Dem Übersetzer Wolf Christian Schröder ist eine humorgesättigte, pointenreiche Übertragung ins Deutsche gelungen, die selbst den reichlich in die Länge gezogenen Handlungsfaden erdulden lässt, der sich spinnt zwischen den Vertretern der Erwachsenenwelt (Ulli Maier, Desirée Nick, Laszlo I. Kish, Markus Gertken) und der jungen Generation um die 16, die ihre Lebensphilosophie (noch) als „Fun haben“ beschreibt (Kristin Suckow, Susanne Jansen, Moritz Leu, Nico Ehrenteit).

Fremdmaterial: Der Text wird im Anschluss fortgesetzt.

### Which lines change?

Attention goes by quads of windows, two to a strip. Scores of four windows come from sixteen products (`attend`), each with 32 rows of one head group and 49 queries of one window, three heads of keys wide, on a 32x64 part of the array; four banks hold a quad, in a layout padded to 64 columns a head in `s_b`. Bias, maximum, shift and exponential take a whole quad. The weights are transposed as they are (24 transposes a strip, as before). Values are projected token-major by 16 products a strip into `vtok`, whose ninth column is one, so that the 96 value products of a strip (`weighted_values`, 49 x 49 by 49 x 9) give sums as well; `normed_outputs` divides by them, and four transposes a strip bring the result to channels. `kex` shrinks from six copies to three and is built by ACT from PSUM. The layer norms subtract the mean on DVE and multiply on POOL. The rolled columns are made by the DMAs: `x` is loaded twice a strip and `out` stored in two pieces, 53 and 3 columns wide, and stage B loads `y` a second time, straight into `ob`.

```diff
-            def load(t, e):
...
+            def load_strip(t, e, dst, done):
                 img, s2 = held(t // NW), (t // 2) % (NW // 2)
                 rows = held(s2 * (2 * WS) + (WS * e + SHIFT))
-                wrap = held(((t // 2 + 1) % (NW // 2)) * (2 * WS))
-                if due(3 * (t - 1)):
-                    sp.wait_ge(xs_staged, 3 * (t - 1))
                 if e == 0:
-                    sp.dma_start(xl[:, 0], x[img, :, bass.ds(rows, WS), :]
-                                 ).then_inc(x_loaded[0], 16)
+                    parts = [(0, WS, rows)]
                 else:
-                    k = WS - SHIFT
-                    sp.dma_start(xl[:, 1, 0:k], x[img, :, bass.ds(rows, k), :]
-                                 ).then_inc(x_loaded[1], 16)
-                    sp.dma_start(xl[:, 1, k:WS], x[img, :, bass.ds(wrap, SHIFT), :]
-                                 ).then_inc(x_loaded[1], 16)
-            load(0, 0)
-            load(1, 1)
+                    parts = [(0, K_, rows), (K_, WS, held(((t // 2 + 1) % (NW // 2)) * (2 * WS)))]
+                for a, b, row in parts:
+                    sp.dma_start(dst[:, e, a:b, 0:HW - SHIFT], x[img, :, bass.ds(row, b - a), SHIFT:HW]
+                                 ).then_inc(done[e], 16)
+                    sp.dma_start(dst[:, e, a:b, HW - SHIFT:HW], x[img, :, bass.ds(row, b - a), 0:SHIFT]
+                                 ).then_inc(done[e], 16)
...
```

Eine Entdeckung fasziniert: die soeben erst diplomierte Nachwuchs-Schauspielerin Ines Nieri in der Rolle der Tochter-Freundin Lindsay. Eine ungewöhnliche Begabung, die durch ihre Bühnenpräsenz und ihre weit gefächerte Darstellungs-Skala von der ersten Minute dieses Theaterabends an auffällt als jemand, der offenbar intuitiv weiß, dass die Rechnungen des Schauspielberufes nur in seltenen Fällen glatt aufgehen, und dazu Mut und Bescheidenheit ebenso gehören wie aufrichtiges Wissen über die Grenzen des eigenen Sehwinkels.